それと、付き合ってないし、喧嘩もしてない」
「あ。カレカノについては、私達の中で○ックスまでイッてることになってるからどうでもいい」
「おい」
よくねぇよ。妄想を現実に落とし込むな。ナマモノは取り扱い注意だぞ。耳を塞ぐな。
「ちなみに2番目の噂は妊し――」
スパンッと、茶髪の癖にピンクな頭を思いっきり叩いた。
たとえ女子相手であろうとも許される。そのレベルの発言である。
うえーん叩かれたーと鳴き真似をして頭を抱える彼女に、まったくと疲労と共に息を吐き出す。
クラスの女子たちにも困ったものだ。
ただ、と。
本当に僕が悪くないか、というのは断言できなかった。
鎖錠さんに会えない以上、確認する術はなく、確信を持って言えることはここ最近顔を合わせていないという事実だけ。
鎖錠さんもなぁ。
いなくなるにしても、せめて理由ぐらい説明してくれればいいのに。
そう思うも、そもそもとして相手のことに踏み込まないという暗黙の了解を受け入れていたのは僕自身で、不都合になったからといって文句を言うのはお門違いなのはわかっている。
今更になってつくづく思う。
僕と鎖錠さんの関係は、一方的なモノだったんだな、と。
朝起こしてくれるのは鎖錠さん。
お弁当を作ってくれるのも鎖錠さん。
家に泊まっていくのも鎖錠さん。
そして――抱きしめてくれるのも、いつも鎖錠さんからだった。
だから、鎖錠さん側から接触を絶つだけで、一度も顔を合わせず日常を送れてしまう。
鎖錠さんからの触れ合い。けれど、僕側からなにか行動を起こすことはなかった。
彼女との関係が希薄になっている根本的な理由。それは僕にあった。
鎖錠さんが寄りかかっていたのか。それとも、僕が甘えていたのか。
まぁ、どっちもだろうなぁ、と思う。
そのことに僅かながらにショックを覚え、寂しいとすら思っているのに、なにもしようともせず、うだうだ教室で腐っている僕は薄情だなぁ、と自虐してしまう。
人付き合いは億劫だ。
親密になればなるほど、関係を保つには膨大なエネルギーが必要で、際限がない。
僕にとってそれはとてもとても面倒な代物で、適当に愛想笑いを浮かべた薄っぺらい関係を築いているぐらいが丁度良かった。
そんなんだから、これまでの人生で学校の外で遊ぶような友達もいなかった。親友なんて尚更で、一人家に帰ってレトロゲームに熱中するセピア色の青春を送っていた。
それは楽だったけど、同時に一人は寂しくて。
だから、ただなにもせずとも一緒に居る。
それが許された鎖錠さんとの関係は、僕にとっては理想そのもので、安息だった。
なんとかしたいと思う。
けど、鎖錠さんが望んでいないのなら、無理に引き止めようとは思えなかった。それは、人付き合いを億劫に思い、他人への執着が薄いからなのかもしれない。
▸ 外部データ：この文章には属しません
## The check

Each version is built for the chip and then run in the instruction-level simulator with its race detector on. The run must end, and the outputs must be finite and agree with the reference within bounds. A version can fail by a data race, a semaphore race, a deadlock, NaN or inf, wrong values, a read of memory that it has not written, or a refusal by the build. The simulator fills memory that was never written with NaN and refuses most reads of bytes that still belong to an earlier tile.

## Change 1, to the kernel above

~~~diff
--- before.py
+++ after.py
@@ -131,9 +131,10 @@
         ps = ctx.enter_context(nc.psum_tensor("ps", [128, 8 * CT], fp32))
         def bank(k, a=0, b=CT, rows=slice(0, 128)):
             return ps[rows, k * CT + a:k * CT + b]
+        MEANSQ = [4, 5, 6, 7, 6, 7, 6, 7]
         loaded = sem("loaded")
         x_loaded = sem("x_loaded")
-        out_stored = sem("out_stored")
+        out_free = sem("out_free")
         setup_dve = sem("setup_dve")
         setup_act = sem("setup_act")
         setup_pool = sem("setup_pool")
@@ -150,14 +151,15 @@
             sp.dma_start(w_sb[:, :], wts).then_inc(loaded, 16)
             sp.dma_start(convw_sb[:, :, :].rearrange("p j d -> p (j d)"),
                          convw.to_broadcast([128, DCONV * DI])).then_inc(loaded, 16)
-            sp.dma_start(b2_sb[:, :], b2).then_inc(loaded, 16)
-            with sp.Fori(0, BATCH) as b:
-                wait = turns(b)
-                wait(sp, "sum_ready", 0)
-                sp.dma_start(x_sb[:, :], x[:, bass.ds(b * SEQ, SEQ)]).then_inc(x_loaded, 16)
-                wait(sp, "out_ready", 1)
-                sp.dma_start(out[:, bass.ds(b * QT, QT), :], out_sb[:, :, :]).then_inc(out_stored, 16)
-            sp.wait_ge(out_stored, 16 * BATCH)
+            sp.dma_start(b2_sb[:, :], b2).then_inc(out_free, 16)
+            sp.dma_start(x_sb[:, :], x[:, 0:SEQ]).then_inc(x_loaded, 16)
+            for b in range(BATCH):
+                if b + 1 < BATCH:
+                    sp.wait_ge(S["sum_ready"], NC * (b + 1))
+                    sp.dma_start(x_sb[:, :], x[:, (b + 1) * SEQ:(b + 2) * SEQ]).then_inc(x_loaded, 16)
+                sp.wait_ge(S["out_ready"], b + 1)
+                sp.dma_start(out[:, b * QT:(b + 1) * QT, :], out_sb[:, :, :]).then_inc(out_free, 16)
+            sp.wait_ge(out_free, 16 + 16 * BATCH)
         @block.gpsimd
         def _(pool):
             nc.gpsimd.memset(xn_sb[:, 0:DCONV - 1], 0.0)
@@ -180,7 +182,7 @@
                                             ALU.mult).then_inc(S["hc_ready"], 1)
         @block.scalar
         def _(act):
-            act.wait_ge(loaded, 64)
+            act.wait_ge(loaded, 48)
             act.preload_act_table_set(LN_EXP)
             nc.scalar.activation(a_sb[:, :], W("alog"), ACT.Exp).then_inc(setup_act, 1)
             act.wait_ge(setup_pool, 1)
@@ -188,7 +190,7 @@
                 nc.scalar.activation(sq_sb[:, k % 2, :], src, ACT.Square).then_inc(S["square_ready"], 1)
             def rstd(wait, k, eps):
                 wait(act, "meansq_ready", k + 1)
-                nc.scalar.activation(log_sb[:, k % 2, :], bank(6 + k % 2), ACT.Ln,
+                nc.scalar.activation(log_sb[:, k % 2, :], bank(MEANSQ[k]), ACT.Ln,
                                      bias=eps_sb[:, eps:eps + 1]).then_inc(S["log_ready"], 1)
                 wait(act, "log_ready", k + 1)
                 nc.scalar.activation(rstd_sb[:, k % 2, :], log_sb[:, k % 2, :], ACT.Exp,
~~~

相手の意志を捻じ曲げてまで『一緒に居たい』という心の熱量が欠けていた。
改めて分析した自分に、「薄情だなぁ……」と口から声が零れる。
まだ近くにいたクラスメートの女子が「やっぱりなにかやったの?」と眉をひそめて訝しむ。やってません。
せめて口実があればなぁ。
どこまでいっても他人任せ。そんな自分が嫌になる。
けれども、願わずにはいられなかった。
そこに、担任の先生がひょっこり顔を出すと、僕を見つけて手招く。